Op zoek naar een digitale eigenheid

Niemand die eraan twijfelt dat de digitalisering van de maatschappij een resem mogelijkheden biedt. Maar tegelijk vormt ze ook een bedreiging voor de Europese eigenheid.

De toekomst van de audiovisuele industrie is digitaal, maar het Europese beleid dateert nog uit de tijd dat iedereen van zwart-wit op kleurentelevisie overschakelde. Die situatie kan niet blijven duren, want digitaal betekent een veelheid aan mogelijkheden om specifieke informatie en programma’s te ontvangen, op maat geleverd, internettoepassingen inbegrepen.

Toch is het niet allemaal rozengeur en maneschijn. De verregaande Amerikanisering van de industrie, de fusies, de groeiende commercie… Het zijn evenzeer bedreigingen voor de Europese eigenheid, de culturele diversiteit en de noodzaak om alle burgers, zonder onderscheid, mee te laten genieten van al het goede wat de nieuwe audiovisuele ontwikkelingen zullen brengen.

Hulpgeroep.

De ontwerpresolutie die de Europese parlementsleden over de beginselen en richtsnoeren voor het audiovisuele beleid van de Gemeenschap in het digitale tijdperk goedkeurden, heeft veel weg van een hulpgeroep. Als de lidstaten niet dringend maatregelen nemen, wordt de regelgeving voorbijgesneld door de werkelijkheid. De Amerikaanse dominantie is een feit en de groten – zowel op het gebied van internettoepassingen als de audiovisuele producenten – vinden elkaar op de informatie- en ontspanningssnelweg.

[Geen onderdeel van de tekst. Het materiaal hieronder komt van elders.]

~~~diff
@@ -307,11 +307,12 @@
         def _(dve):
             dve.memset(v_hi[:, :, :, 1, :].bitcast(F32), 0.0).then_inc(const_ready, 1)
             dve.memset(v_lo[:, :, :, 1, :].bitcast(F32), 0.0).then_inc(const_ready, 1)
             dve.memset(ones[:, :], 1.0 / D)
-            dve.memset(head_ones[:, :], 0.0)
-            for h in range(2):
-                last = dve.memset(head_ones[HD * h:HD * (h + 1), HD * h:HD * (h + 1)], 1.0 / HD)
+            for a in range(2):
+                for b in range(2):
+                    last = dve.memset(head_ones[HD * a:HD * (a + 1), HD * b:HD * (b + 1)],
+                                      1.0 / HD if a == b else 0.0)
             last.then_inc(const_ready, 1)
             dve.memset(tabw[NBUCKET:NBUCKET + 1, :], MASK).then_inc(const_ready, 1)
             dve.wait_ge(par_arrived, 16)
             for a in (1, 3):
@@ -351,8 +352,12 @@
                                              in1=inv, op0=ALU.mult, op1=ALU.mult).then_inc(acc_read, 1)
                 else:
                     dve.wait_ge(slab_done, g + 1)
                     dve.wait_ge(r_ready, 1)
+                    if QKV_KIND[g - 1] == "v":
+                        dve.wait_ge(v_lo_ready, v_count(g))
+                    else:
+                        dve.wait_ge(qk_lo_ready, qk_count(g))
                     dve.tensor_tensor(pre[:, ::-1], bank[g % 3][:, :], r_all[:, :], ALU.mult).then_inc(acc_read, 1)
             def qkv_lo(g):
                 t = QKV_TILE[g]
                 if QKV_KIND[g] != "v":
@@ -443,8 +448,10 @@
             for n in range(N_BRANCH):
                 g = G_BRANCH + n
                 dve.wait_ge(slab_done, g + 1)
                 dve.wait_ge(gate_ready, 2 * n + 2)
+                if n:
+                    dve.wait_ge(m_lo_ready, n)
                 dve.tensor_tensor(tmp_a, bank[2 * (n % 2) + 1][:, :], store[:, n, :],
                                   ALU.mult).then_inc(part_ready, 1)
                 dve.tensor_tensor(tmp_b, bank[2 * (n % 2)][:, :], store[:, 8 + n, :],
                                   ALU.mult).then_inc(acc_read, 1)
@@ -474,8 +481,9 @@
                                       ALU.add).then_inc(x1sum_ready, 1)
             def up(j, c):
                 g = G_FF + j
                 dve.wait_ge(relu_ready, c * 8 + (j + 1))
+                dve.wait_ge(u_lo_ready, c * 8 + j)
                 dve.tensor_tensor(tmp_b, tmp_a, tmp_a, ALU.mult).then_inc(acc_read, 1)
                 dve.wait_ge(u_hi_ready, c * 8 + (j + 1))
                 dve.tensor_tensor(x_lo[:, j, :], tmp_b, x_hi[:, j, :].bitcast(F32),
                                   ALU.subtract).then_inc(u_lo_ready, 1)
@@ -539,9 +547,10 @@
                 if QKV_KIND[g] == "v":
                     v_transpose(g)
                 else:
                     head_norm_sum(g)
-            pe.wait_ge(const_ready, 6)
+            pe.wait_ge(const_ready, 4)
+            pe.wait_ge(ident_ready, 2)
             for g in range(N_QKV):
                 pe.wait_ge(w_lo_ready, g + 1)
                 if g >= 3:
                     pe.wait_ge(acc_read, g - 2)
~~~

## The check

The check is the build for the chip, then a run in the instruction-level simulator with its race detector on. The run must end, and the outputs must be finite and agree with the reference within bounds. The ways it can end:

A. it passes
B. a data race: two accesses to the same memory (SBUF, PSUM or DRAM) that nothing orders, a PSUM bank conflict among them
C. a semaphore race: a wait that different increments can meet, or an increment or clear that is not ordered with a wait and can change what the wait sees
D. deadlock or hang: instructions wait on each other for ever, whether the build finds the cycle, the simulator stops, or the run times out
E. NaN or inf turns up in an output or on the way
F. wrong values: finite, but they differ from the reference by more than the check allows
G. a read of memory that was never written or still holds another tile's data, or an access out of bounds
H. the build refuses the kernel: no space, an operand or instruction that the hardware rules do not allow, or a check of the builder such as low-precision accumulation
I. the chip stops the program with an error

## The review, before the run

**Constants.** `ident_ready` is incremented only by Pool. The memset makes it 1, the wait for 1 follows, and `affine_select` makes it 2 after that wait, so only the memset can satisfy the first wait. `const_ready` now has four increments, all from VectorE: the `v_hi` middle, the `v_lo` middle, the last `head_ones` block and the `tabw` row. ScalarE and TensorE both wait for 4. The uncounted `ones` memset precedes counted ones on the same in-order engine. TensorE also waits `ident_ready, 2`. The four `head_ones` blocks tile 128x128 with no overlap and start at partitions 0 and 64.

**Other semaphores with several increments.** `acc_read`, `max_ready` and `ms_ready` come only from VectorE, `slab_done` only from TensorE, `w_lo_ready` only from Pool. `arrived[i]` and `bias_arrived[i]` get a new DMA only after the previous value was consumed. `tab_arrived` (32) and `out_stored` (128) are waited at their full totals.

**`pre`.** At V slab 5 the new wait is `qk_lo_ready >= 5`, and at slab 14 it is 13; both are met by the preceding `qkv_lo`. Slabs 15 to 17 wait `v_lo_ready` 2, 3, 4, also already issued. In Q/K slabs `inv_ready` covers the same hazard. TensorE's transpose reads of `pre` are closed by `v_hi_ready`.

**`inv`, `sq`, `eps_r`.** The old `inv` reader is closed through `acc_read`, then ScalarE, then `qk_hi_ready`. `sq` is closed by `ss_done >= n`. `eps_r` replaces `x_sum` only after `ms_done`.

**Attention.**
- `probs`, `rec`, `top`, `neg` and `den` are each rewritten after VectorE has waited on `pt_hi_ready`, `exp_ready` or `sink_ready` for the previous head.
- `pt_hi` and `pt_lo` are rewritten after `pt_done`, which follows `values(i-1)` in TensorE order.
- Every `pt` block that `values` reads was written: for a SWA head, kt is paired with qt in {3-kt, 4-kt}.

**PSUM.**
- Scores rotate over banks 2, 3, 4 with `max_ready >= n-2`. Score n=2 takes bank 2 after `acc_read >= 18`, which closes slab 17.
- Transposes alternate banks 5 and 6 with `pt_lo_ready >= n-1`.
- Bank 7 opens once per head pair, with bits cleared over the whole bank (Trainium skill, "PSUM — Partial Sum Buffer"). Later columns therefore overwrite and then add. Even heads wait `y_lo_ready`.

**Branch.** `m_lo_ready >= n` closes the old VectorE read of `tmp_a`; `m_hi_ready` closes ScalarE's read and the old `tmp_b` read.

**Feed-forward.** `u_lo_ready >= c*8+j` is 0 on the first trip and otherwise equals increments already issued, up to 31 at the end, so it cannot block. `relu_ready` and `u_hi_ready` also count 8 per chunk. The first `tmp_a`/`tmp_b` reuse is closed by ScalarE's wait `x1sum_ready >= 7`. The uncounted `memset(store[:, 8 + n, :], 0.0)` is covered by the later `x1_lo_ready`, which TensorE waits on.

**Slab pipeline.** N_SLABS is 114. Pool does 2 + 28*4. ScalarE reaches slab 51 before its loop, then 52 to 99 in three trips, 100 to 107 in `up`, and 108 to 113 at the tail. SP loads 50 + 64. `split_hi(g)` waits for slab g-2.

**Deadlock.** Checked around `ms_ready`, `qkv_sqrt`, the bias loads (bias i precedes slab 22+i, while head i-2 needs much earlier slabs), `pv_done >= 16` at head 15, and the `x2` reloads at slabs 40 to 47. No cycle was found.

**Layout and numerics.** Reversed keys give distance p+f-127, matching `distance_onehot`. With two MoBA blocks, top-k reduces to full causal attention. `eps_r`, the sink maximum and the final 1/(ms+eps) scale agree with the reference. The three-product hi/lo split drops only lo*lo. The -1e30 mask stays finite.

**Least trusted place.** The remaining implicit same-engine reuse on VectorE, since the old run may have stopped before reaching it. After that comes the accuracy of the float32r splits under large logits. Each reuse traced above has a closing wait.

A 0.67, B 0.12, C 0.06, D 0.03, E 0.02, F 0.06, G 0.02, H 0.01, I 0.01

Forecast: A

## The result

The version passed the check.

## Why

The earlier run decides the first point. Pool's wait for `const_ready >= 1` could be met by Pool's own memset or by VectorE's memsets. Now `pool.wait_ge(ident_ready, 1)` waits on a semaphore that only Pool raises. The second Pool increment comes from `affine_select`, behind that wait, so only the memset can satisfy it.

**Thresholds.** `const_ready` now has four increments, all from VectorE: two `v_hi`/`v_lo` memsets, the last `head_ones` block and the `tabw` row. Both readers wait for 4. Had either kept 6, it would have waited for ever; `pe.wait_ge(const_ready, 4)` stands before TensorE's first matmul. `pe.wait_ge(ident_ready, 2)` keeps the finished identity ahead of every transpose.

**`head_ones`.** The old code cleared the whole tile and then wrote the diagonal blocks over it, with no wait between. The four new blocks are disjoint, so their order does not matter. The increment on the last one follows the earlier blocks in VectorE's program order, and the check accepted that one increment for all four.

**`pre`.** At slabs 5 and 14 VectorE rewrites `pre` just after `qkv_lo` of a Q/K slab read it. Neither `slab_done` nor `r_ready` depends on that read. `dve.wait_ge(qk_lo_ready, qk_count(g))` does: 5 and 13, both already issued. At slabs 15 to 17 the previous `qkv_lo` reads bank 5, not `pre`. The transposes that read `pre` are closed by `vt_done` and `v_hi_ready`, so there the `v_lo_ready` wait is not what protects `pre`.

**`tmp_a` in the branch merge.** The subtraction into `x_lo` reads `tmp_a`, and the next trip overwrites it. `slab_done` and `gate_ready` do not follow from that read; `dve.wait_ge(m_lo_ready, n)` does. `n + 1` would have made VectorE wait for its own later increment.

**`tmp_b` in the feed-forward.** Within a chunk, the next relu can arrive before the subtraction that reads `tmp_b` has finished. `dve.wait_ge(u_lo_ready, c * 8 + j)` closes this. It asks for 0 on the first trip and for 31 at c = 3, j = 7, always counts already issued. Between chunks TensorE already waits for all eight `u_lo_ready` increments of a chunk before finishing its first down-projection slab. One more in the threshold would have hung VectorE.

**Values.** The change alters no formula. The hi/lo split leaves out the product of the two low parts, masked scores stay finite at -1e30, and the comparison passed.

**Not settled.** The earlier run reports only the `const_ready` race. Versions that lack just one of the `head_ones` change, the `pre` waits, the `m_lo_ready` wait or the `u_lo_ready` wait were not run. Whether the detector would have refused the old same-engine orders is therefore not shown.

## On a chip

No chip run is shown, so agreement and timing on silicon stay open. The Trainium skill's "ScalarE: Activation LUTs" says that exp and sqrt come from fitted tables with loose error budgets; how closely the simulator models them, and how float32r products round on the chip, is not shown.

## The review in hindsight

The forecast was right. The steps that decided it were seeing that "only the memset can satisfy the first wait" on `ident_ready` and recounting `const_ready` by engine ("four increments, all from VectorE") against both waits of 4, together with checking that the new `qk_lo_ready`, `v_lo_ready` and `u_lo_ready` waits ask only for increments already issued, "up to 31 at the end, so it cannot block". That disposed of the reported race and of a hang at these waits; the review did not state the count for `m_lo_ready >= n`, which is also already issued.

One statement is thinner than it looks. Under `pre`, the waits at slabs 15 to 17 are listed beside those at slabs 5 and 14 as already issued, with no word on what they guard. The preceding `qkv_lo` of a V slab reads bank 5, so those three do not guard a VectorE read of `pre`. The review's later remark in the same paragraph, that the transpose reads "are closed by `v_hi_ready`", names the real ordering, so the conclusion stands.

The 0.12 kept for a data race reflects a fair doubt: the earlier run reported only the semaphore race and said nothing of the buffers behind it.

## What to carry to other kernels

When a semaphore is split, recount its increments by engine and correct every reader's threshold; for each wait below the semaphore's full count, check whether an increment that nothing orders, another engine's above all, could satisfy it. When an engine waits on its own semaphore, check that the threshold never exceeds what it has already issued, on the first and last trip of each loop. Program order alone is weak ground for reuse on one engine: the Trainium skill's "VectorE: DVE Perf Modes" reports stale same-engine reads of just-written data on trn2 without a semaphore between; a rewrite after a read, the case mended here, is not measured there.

Het is moeilijk in een bij uitstek globale industrie een zuiver Europese kaart te trekken en zo de culturele waarden veilig te stellen. Er is geen enkel Europees alternatief opgewassen tegen de megafusies uit de Verenigde Staten. De parlementsleden kunnen alleen maar hopen dat bij een Europees-Amerikaanse fusie ook aandacht wordt besteed aan de hogere waarden. En dat is niet zo evident, want de markt is een lappendeken van talen en culturen dat zonder speciale maatregelen alleen maar door dubben of ondertiteling rendabel kan zijn. Het lijkt er op dat de gebruiker eerder zijn culturele eigenheid zal moeten opgeven om een bepaald aanbod te kunnen bekijken en gebruiken dan dat de producenten rekening zullen houden met de eigenheid van zijn cultuurgroep.

Openbaar.

De technologie en de markt mogen volgens de parlementairen niet de overhand krijgen, omdat dit zal leiden tot verschraling. Ze grijpen dan ook terug naar het bestaande arsenaal van middelen, zoals het invoeren en bestendigen van minimale culturele verplichtingen in aanbod en investeringen, het geven van overheidssteun en het instandhouden van de openbare omroepen.

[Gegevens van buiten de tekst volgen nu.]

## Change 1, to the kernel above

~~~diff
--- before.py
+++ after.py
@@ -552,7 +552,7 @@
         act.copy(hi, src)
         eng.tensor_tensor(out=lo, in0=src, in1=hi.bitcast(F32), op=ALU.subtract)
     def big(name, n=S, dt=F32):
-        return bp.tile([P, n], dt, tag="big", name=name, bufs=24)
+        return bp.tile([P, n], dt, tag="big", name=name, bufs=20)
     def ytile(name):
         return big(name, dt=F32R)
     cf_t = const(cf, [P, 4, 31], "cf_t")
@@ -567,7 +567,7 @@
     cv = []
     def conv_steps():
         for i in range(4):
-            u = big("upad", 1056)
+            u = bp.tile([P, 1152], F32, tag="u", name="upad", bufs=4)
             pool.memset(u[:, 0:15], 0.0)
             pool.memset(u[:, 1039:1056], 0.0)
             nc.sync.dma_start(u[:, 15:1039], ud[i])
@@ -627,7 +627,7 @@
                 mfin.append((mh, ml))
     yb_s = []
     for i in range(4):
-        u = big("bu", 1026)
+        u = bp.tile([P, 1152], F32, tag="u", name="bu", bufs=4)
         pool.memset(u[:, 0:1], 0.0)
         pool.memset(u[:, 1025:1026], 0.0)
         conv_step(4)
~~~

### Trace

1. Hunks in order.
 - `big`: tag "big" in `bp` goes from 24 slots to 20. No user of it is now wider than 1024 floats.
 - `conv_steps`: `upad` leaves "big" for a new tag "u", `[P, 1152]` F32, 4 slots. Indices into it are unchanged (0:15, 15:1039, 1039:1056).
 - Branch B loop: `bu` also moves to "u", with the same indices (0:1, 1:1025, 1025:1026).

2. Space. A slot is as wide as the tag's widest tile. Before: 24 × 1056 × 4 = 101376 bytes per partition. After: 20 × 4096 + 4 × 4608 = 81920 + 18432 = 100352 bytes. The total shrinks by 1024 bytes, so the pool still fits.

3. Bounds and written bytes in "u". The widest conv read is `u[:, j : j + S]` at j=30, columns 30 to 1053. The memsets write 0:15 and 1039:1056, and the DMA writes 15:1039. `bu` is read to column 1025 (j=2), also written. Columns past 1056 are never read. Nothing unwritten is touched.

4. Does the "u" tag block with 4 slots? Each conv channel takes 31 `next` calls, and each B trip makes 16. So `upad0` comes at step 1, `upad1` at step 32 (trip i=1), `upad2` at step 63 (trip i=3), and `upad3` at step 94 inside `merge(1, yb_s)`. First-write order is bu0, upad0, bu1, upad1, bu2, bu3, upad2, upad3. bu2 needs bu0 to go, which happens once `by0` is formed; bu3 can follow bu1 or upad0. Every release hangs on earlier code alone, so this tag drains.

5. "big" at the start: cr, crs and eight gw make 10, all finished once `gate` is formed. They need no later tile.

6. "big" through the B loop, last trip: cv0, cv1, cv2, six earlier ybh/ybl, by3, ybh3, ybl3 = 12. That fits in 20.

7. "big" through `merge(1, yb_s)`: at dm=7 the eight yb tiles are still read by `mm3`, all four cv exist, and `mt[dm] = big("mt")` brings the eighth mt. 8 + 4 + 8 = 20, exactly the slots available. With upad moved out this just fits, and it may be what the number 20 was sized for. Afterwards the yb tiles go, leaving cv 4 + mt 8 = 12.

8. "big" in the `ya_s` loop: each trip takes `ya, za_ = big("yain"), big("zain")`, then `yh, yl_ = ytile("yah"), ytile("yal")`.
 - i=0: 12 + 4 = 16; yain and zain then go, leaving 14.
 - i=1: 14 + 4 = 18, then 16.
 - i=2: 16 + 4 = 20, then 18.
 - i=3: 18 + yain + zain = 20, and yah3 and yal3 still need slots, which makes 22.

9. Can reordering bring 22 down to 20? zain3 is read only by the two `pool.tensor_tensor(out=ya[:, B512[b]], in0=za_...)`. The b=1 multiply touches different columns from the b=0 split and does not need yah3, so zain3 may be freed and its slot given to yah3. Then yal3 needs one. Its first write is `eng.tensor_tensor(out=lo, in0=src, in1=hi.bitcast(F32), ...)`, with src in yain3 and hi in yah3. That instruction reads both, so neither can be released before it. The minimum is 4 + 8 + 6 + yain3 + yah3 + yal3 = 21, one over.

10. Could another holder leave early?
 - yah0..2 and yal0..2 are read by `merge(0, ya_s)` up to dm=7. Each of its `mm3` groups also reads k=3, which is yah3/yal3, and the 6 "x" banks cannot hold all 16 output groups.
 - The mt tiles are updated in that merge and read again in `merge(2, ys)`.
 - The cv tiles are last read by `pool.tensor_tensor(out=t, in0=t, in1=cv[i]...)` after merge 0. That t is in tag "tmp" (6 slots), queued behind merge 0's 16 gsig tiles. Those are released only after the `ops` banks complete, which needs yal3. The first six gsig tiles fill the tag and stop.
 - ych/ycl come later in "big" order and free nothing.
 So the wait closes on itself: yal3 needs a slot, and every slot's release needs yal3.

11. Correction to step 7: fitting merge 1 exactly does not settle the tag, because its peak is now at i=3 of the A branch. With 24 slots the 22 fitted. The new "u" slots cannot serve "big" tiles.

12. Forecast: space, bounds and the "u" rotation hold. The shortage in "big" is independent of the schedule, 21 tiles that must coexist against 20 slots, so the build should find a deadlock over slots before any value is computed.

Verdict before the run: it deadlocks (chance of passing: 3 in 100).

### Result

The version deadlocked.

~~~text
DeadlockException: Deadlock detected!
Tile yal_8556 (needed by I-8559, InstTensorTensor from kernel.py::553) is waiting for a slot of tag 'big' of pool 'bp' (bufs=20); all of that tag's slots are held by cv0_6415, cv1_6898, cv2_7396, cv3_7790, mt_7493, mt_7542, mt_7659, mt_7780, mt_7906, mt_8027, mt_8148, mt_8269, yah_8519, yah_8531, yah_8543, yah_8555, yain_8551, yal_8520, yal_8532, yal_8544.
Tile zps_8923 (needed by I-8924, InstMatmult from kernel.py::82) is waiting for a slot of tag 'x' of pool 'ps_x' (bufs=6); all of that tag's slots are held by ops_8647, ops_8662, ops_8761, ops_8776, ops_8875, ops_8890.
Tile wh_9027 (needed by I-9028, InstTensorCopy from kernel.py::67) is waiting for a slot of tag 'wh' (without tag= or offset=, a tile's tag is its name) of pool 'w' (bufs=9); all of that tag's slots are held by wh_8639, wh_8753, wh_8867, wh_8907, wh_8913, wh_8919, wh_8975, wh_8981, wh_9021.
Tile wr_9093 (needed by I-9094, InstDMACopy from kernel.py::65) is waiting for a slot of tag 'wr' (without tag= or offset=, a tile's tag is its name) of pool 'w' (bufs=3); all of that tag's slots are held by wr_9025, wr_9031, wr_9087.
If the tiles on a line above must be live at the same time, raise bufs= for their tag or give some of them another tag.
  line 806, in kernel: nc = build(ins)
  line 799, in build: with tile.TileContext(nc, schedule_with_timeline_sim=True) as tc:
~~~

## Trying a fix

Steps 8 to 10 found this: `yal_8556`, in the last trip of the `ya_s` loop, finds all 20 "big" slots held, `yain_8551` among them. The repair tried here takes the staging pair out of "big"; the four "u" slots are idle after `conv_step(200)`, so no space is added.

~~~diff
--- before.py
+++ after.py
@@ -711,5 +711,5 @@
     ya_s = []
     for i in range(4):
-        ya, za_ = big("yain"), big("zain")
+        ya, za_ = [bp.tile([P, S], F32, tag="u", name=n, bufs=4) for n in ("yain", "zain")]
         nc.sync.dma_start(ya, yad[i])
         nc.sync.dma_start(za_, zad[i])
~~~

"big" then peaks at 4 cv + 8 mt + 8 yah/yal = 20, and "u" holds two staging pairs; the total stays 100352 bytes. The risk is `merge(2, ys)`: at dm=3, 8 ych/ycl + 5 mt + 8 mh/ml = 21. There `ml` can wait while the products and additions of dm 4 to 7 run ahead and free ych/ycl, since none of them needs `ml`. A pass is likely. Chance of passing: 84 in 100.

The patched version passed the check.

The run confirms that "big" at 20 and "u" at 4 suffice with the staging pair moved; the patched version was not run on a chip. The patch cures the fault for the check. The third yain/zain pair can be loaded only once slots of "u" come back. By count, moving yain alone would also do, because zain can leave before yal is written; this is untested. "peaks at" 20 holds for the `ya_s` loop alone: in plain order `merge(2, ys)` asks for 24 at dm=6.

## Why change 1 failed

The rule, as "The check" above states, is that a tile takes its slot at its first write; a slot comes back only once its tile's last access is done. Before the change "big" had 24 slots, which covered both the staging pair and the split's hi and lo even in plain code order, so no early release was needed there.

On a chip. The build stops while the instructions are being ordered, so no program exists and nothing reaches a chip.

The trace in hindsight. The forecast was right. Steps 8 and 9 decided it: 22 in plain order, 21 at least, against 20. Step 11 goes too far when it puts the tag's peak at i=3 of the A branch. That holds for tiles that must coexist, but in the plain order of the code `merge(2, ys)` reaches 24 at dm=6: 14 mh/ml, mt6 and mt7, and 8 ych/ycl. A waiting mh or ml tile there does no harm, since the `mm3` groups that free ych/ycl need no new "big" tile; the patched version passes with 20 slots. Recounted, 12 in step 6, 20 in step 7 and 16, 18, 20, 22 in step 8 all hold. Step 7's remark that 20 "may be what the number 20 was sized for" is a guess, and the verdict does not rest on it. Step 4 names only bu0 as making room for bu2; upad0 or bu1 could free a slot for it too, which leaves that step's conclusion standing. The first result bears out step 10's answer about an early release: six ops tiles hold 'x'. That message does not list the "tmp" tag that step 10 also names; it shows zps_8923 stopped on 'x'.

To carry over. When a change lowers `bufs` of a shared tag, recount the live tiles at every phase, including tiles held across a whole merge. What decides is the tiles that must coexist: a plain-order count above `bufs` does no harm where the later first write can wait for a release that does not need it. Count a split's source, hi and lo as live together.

De openbare omroep wordt als hoeder van onze cultuur naar voren geschoven. De lidstaten worden aangemaand om de financiering van die omroep veilig te stellen, zonder evenwel de concurrentie tussen de media in gevaar te brengen. Bovendien zou de openbare omroep een bepaald gedeelte van de subsidies (plus inkomsten) moeten besteden aan programma’s die de eigen cultuur ondersteunen. Ze zullen er ook voor zorgen dat de burger probleemloos toegang krijgt tot de mogelijkheden die de digitale televisie kan aanbieden. Zij krijgen de rol van pioniers toebedeeld, want voorlopig is het maar povertjes gesteld met het digitale aanbod.

Aanbod.

Frankrijk doet zijn best en ook in Groot-Brittannië komt een digitaal initiatief van de grond, gebaseerd op verbindingen over land. In België zijn het Canal+ (Vlaanderen en Wallonië) en Le Bouquet (Wallonië) die de digitale kar trekken. De abonnee krijgt er tegen betaling van het abonnementsgeld een pakket diensten aangeboden die vooral zijn gebaseerd op film en sport. Erg divers kan je het aanbod vandaag nog niet noemen, en van een typisch Vlaams of Waals boeket is gewoonweg geen sprake – de markten zijn nu eenmaal te klein.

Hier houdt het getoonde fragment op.